> **Task details**: Beneath this task is a listing. State how many of its lines include the string "whole", giving nothing but the number.
* * *
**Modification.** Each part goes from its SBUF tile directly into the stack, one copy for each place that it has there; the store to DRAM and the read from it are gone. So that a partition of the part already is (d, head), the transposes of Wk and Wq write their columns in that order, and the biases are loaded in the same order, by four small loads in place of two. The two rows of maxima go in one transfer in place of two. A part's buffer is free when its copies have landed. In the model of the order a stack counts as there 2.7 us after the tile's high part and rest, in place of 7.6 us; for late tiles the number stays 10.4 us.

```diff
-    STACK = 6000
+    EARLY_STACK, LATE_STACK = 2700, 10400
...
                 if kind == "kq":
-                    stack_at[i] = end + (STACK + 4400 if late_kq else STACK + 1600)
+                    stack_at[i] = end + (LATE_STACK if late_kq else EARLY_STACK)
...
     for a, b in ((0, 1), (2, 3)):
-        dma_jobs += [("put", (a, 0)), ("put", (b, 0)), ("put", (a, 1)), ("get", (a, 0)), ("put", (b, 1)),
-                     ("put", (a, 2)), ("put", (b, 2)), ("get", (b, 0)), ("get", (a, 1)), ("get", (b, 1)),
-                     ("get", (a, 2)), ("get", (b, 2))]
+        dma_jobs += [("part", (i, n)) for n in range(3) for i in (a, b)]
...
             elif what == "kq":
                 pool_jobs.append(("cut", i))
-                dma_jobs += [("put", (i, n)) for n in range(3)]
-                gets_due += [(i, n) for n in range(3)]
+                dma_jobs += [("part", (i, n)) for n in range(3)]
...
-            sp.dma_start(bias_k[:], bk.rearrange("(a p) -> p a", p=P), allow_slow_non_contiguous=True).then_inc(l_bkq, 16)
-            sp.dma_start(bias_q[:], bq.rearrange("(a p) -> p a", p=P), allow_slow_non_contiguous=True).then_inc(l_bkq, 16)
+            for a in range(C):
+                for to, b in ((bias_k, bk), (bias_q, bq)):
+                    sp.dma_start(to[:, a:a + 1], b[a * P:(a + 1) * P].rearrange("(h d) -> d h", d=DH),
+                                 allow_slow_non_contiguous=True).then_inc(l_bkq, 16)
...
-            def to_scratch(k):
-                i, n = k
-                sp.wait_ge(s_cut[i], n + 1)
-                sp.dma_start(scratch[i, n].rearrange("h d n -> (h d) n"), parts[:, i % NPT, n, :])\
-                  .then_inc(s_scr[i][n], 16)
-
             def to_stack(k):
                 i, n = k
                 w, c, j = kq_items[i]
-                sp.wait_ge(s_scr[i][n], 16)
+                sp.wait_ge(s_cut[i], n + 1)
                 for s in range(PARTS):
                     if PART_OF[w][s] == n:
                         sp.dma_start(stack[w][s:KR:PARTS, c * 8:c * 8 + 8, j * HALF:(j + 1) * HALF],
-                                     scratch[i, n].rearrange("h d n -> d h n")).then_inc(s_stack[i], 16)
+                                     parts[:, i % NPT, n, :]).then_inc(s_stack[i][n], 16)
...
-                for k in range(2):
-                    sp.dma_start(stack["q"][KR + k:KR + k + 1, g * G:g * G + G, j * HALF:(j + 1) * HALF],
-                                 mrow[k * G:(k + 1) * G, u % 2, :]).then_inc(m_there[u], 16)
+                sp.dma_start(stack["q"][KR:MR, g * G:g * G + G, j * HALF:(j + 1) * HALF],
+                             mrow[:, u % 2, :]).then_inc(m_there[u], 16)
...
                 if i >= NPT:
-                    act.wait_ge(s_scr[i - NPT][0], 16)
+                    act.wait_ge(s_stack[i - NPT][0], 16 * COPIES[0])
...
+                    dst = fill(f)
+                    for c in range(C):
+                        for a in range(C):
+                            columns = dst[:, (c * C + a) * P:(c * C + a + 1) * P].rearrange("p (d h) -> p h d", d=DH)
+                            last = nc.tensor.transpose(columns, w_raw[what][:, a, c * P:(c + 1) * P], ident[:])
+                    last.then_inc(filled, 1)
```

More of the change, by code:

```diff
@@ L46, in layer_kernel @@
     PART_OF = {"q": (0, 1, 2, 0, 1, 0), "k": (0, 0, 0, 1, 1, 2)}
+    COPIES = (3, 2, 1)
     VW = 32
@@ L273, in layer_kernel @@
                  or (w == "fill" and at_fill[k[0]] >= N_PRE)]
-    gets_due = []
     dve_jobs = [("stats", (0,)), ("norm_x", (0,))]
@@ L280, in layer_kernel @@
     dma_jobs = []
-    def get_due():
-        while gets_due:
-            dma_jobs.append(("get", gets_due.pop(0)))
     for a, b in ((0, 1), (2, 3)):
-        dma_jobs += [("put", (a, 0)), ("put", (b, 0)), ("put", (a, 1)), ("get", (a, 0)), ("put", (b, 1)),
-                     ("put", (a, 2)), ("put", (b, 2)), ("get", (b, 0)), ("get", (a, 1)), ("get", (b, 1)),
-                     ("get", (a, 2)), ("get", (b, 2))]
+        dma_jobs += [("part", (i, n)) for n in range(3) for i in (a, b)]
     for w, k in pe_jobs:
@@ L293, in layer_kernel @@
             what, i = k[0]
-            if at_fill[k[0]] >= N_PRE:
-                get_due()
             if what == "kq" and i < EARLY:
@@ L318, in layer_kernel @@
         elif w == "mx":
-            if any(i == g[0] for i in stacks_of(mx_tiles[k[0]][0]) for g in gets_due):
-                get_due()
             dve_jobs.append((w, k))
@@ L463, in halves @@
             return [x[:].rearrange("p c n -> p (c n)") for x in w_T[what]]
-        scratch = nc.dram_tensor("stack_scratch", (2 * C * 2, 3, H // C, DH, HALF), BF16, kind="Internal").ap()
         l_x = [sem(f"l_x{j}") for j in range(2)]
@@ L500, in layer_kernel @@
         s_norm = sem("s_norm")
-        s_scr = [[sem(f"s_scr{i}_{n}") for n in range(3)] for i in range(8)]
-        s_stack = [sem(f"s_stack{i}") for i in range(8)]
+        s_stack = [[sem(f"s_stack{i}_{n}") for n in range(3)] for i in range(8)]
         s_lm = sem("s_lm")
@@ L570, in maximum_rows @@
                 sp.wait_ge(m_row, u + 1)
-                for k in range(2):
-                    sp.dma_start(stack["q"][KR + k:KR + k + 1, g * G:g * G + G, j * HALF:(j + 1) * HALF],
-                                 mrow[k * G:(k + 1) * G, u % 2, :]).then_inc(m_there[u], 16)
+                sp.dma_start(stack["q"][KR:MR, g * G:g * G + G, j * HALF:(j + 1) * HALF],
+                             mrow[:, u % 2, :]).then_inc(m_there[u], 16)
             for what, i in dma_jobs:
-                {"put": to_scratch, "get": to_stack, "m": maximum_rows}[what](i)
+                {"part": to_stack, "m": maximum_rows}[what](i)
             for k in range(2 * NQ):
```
* * *
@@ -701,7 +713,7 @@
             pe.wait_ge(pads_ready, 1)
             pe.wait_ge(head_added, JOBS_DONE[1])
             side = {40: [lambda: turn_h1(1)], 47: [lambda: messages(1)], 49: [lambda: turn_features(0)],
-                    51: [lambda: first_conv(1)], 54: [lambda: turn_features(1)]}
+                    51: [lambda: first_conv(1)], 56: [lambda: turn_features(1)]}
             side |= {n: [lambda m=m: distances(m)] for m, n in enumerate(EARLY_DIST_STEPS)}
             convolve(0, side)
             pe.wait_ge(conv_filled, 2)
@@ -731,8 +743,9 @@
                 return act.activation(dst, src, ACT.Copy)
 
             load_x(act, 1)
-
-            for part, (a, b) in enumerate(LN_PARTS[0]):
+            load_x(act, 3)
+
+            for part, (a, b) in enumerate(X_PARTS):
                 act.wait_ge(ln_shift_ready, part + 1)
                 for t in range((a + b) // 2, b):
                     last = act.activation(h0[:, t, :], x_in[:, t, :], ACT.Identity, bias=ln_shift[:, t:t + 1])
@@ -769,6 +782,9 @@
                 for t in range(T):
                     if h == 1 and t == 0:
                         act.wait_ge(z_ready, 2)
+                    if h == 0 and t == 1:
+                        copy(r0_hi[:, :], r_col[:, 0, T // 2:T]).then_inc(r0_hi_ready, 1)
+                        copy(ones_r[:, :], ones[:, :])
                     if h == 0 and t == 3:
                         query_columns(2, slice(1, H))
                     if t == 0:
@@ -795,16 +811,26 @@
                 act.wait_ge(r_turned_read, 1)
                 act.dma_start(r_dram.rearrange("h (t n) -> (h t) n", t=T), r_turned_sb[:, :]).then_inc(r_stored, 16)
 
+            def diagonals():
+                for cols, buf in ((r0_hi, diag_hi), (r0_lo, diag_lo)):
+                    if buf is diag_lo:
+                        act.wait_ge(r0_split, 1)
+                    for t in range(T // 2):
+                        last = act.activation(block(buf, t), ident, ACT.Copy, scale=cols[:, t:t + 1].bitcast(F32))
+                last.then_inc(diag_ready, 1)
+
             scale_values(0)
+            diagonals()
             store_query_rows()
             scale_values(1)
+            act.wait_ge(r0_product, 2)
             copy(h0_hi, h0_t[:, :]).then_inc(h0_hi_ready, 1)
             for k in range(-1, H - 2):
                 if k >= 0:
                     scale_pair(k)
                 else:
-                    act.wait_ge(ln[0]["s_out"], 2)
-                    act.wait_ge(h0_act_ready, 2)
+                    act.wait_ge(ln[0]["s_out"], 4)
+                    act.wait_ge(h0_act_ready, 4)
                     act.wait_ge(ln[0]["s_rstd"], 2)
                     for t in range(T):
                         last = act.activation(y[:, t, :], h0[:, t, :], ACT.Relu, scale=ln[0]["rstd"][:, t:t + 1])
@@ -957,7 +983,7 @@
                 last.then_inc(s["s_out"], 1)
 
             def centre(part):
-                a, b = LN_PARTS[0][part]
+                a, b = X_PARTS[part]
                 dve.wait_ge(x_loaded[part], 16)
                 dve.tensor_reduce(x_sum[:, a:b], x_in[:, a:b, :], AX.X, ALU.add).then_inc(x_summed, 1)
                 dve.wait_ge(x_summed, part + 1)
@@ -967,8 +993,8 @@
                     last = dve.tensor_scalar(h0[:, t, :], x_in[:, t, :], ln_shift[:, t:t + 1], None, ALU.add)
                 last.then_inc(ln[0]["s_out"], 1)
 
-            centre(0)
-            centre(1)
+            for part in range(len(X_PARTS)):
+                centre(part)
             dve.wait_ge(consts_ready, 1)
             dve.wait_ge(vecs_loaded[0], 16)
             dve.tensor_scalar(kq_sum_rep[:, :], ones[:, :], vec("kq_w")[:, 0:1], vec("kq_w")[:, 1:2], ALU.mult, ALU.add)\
* * *
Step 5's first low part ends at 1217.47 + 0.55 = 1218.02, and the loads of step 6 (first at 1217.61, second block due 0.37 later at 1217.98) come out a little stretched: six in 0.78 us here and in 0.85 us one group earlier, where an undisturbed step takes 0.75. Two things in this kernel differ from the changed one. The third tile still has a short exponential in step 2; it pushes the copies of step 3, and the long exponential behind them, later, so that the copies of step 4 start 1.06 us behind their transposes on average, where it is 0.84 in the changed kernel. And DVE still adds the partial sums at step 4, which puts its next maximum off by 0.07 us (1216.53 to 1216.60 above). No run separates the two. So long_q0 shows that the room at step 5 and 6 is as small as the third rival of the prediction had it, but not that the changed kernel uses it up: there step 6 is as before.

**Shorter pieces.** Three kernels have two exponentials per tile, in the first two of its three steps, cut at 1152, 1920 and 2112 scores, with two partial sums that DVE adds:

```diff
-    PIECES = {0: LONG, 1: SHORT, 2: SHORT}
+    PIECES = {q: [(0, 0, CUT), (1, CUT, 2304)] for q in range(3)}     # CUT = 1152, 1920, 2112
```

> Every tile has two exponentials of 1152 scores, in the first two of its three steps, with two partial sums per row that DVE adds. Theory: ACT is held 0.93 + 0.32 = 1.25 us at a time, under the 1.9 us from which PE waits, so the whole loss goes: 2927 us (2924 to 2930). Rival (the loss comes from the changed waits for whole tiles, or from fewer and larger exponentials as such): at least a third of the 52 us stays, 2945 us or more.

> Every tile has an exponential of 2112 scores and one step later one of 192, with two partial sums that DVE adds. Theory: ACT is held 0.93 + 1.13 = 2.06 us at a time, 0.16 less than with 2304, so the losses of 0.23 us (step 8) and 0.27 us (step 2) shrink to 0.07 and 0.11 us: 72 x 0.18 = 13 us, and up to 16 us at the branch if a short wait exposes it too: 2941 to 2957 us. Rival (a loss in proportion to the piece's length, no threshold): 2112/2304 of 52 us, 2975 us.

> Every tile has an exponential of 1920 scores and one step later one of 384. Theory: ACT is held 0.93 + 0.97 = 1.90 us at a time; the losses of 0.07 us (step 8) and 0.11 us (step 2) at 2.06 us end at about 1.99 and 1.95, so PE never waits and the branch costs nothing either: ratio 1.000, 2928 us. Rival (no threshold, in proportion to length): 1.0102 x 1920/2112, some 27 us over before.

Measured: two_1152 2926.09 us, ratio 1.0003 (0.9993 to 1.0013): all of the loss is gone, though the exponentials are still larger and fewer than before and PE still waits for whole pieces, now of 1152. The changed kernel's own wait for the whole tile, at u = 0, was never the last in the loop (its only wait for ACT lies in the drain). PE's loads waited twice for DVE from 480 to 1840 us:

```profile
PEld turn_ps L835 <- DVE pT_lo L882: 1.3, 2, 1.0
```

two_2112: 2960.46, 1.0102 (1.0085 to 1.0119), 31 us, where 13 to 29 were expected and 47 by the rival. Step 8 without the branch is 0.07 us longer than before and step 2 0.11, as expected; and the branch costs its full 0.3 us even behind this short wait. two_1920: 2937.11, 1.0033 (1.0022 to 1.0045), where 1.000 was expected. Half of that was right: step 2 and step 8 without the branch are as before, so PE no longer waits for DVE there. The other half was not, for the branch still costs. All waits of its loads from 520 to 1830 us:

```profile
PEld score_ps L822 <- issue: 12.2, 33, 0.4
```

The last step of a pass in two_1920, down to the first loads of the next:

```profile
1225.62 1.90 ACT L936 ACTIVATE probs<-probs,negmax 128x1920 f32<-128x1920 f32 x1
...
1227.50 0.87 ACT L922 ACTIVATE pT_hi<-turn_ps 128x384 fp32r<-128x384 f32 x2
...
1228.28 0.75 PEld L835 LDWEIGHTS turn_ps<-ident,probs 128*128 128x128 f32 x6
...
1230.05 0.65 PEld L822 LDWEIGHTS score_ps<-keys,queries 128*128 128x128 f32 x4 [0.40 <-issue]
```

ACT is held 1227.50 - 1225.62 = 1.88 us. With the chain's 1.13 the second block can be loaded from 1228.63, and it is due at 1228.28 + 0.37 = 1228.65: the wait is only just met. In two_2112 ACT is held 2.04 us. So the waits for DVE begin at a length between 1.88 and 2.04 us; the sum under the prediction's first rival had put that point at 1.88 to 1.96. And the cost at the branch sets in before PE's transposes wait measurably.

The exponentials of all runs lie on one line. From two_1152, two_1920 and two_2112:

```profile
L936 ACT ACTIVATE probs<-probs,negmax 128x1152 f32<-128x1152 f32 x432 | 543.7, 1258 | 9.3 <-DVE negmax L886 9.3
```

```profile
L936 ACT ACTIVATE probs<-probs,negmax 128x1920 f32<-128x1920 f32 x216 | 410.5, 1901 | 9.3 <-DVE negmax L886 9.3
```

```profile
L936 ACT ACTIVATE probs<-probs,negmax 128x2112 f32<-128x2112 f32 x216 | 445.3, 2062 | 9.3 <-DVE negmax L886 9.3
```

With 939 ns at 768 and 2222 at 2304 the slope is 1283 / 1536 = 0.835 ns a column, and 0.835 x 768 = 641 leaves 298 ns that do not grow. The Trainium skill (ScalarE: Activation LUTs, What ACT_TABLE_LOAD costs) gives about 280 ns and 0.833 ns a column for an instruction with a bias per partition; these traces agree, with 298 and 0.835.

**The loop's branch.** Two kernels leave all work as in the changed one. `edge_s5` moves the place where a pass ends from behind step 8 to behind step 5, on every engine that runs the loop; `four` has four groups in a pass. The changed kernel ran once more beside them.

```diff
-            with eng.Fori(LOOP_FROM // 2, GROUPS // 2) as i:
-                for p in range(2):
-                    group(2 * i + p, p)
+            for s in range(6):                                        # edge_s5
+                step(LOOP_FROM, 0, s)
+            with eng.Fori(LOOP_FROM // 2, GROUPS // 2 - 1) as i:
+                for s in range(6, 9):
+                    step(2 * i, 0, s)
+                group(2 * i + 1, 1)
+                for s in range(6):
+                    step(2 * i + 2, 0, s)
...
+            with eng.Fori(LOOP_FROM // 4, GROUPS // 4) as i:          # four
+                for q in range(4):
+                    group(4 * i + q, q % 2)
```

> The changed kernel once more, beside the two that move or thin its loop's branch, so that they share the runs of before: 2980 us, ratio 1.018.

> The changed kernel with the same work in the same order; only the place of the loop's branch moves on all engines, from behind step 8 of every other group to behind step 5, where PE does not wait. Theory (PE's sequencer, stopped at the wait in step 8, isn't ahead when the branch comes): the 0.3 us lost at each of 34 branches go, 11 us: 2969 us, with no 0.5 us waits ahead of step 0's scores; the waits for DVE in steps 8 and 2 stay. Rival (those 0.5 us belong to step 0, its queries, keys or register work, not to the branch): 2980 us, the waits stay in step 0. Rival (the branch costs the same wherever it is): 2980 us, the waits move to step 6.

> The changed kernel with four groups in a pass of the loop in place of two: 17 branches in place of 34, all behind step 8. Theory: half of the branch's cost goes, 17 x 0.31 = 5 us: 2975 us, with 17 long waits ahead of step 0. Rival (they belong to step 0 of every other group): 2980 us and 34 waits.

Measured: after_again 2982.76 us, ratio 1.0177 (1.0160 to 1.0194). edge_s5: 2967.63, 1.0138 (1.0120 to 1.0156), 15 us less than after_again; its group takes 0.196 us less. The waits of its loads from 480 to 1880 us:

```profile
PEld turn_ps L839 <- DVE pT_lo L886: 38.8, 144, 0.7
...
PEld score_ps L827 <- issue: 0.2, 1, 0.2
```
* * *
> **Your response**: 2